**Information:**
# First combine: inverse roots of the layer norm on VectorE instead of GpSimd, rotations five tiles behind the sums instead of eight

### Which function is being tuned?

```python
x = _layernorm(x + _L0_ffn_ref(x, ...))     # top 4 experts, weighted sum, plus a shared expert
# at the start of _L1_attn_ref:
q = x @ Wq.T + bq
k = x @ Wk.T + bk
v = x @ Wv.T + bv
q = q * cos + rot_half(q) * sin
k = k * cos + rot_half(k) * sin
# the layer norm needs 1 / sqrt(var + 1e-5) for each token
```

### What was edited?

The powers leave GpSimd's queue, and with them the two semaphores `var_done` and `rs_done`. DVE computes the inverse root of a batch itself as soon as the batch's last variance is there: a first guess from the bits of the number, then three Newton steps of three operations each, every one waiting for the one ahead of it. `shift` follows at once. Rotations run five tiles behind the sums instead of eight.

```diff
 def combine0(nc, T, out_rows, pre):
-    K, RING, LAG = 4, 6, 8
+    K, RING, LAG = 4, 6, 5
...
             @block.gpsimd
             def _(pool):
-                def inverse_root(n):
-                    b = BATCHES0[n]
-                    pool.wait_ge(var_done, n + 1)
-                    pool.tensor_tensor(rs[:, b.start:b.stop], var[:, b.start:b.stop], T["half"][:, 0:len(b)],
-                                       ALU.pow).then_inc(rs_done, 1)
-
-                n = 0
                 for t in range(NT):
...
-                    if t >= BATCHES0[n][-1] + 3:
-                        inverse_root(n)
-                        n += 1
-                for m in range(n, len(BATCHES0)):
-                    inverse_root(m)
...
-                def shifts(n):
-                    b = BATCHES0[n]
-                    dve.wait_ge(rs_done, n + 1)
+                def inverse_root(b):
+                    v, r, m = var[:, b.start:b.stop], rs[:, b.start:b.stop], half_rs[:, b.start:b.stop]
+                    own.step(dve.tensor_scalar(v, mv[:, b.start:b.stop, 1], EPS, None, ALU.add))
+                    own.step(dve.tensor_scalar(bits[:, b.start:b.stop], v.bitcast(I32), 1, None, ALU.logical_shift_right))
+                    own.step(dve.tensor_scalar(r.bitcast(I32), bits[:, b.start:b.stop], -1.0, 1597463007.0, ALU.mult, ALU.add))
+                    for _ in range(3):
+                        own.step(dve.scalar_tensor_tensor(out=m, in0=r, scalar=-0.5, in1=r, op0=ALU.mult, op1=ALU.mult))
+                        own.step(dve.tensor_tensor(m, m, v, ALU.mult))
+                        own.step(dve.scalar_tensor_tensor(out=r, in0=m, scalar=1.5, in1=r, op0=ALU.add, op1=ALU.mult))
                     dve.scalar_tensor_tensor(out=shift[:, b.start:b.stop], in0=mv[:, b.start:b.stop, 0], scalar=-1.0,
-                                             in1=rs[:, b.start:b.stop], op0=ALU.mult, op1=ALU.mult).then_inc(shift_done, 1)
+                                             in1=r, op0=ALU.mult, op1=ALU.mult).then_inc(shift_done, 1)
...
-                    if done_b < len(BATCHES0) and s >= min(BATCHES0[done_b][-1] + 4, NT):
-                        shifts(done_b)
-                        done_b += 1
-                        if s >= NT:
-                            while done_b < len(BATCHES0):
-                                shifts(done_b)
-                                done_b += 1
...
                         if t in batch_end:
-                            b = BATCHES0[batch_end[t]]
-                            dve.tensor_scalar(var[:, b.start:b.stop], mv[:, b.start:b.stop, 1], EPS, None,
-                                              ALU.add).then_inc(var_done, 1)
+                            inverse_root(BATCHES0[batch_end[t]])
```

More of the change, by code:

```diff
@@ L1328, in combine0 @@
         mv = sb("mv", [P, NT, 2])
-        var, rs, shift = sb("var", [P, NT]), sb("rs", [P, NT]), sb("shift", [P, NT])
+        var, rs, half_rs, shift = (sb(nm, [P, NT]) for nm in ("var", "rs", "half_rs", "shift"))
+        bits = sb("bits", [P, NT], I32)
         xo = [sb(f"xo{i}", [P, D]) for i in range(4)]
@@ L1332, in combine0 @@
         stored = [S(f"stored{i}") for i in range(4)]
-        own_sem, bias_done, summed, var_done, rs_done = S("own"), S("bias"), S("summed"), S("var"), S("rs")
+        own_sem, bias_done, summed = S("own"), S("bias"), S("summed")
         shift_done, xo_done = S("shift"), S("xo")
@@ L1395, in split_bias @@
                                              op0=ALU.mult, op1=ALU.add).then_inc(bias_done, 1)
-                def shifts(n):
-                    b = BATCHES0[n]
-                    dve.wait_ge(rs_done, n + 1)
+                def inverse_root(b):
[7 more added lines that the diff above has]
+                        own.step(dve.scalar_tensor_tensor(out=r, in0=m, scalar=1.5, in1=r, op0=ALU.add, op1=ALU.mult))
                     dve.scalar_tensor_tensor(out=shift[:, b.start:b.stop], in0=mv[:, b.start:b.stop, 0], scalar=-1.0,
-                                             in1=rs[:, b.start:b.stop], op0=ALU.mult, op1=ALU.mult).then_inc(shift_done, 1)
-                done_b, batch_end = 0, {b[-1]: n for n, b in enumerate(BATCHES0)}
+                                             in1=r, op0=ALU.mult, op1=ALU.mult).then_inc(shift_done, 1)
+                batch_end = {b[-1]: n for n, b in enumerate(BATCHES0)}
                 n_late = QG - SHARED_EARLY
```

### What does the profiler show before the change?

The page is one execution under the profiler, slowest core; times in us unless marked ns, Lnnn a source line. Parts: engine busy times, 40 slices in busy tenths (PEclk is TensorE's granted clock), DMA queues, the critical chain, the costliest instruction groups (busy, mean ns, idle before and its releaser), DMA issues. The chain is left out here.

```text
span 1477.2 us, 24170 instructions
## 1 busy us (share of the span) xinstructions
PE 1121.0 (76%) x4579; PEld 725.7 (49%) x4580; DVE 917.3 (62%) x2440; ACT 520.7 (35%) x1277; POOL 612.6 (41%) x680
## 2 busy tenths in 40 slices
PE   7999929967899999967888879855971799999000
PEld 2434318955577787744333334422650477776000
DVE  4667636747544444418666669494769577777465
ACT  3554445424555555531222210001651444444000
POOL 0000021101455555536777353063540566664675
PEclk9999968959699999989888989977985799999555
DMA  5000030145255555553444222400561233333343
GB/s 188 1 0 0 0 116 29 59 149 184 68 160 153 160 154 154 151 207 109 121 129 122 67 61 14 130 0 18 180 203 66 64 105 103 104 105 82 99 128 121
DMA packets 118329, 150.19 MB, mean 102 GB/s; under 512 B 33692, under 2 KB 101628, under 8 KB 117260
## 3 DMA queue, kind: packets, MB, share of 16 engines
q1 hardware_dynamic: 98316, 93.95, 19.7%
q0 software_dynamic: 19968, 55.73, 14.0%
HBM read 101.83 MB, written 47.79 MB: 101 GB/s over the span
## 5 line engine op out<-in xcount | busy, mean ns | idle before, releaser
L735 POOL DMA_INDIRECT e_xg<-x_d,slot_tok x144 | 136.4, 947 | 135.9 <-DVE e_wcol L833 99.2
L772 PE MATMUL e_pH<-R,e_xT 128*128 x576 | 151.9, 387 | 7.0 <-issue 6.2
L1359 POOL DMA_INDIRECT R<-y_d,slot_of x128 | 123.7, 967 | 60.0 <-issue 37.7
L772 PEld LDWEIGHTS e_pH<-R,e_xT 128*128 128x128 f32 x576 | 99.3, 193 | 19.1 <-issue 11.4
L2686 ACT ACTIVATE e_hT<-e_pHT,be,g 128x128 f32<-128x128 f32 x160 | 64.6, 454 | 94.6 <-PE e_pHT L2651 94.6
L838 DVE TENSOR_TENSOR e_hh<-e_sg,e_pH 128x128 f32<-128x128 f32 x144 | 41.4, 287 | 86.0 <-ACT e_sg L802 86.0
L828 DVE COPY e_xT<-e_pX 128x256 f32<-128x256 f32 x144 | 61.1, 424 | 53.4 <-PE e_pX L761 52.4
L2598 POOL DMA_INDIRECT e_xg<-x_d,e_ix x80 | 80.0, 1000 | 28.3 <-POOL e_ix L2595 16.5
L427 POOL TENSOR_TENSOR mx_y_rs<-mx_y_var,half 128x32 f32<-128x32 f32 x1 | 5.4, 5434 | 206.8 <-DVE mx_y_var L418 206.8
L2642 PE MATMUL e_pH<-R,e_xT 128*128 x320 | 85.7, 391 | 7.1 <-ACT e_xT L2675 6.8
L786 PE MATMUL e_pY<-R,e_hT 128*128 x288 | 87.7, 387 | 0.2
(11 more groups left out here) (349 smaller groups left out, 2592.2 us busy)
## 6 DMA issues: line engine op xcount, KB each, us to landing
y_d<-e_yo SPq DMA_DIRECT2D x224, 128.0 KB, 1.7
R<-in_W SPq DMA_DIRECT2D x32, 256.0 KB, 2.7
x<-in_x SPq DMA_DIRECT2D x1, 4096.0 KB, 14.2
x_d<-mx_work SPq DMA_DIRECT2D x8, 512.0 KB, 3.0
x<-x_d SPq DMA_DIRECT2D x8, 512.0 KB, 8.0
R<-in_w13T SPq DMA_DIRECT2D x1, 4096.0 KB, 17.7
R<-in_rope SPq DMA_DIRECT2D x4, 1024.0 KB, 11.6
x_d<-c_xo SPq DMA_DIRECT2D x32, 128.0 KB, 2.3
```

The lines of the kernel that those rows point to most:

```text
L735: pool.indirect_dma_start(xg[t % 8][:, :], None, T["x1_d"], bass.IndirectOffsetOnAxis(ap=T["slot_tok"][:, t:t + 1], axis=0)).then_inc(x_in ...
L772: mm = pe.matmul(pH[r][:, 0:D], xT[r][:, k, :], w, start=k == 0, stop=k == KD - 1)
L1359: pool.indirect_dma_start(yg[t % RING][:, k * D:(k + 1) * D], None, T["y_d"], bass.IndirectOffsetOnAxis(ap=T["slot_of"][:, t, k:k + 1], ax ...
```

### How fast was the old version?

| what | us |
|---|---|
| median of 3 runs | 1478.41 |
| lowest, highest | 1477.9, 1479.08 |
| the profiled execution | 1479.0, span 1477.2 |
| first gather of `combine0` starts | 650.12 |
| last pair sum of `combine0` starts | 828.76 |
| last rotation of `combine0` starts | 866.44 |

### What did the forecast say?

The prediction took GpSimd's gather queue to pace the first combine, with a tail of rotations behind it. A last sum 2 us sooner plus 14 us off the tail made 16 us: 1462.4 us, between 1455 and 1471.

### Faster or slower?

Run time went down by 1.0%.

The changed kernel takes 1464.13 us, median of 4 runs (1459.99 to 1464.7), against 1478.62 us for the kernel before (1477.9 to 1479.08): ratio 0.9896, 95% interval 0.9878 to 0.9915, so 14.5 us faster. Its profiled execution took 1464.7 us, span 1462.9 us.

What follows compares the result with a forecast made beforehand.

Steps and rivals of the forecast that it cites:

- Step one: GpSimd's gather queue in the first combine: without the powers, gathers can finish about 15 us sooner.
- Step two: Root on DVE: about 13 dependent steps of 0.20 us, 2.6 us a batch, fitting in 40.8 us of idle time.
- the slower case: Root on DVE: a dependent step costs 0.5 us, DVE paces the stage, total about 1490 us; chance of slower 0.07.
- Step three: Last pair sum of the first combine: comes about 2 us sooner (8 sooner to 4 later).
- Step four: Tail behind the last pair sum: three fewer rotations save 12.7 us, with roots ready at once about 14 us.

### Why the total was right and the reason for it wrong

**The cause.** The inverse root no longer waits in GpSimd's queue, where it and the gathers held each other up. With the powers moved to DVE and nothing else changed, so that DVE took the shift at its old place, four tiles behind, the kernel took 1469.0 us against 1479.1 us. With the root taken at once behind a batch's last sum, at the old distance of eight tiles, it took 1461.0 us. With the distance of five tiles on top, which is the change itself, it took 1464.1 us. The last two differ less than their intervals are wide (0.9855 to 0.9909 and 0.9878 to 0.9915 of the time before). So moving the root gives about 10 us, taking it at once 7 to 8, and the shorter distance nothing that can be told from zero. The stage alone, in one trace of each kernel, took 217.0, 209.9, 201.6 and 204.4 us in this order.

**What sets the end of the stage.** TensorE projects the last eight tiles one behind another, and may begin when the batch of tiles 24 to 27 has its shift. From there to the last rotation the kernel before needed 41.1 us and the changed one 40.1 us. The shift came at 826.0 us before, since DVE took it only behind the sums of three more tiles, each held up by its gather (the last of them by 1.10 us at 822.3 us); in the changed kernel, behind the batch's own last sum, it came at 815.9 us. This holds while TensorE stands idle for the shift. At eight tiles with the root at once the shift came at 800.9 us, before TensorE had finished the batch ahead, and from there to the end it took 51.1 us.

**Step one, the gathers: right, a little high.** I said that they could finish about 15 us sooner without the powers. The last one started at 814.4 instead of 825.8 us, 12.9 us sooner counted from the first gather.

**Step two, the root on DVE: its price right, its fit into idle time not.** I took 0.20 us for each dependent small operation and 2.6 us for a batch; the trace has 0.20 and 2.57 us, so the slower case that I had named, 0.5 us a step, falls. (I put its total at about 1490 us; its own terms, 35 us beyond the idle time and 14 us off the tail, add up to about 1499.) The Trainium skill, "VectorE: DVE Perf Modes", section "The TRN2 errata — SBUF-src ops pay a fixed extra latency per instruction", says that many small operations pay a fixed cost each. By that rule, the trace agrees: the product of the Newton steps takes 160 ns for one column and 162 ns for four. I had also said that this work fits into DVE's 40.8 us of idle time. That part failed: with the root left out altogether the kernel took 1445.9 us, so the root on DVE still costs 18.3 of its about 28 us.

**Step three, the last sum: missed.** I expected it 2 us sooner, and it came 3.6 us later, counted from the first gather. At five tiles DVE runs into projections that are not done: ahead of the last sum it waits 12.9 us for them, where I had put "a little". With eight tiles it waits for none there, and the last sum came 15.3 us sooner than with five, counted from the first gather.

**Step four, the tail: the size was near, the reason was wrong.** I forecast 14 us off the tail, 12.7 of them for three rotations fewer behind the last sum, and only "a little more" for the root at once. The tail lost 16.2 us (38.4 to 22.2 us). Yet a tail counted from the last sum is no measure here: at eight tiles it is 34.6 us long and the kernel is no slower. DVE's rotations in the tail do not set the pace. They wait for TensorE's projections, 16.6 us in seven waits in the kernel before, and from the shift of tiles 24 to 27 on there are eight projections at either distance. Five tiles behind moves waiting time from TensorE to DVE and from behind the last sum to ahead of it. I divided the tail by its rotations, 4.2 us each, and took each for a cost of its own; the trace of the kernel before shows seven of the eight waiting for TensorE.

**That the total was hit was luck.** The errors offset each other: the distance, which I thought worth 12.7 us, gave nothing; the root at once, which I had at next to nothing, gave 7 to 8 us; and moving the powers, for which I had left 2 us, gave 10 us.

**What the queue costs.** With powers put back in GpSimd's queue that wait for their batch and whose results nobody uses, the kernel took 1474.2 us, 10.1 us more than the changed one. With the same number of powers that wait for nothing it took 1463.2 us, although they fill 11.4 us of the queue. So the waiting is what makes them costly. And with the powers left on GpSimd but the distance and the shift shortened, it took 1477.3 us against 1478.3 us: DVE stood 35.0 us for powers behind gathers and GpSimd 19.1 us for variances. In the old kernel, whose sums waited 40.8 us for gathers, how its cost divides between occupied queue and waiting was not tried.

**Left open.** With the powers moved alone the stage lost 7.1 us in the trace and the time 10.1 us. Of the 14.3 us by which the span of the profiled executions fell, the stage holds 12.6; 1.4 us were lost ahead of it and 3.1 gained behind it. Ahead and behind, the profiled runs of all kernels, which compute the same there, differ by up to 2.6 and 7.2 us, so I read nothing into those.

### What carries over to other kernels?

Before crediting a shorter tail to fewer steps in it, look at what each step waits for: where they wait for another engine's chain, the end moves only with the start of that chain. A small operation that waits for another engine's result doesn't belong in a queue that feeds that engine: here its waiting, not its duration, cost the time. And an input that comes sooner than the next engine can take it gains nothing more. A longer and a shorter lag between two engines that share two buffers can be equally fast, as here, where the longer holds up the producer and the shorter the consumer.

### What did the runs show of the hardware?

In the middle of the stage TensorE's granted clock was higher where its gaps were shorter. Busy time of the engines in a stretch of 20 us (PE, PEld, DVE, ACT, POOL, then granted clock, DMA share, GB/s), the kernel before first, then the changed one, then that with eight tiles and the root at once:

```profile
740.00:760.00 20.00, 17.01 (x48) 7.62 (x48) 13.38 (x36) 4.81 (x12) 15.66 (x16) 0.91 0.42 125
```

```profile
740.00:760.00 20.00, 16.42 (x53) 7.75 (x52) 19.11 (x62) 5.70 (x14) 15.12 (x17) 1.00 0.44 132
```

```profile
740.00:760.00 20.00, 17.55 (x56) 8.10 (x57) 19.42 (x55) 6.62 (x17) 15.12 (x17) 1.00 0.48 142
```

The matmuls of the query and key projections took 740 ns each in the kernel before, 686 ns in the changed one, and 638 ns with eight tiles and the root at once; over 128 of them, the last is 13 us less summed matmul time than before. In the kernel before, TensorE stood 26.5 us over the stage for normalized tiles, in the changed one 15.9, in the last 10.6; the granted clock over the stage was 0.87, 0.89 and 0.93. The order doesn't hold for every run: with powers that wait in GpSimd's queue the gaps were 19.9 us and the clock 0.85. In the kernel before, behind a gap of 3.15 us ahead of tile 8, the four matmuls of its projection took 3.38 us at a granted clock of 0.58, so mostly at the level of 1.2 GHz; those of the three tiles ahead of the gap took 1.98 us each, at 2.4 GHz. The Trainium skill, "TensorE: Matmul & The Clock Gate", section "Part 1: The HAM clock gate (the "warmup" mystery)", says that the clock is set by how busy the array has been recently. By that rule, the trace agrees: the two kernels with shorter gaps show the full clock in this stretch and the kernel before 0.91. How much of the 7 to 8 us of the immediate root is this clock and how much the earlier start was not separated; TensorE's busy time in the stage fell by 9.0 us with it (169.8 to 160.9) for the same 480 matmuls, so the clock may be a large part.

**Task brief:** Where a line in the records above includes the string "lines", show it.

**Task result:**
[7 more added lines that the diff above has]
The lines of the kernel that those rows point to most:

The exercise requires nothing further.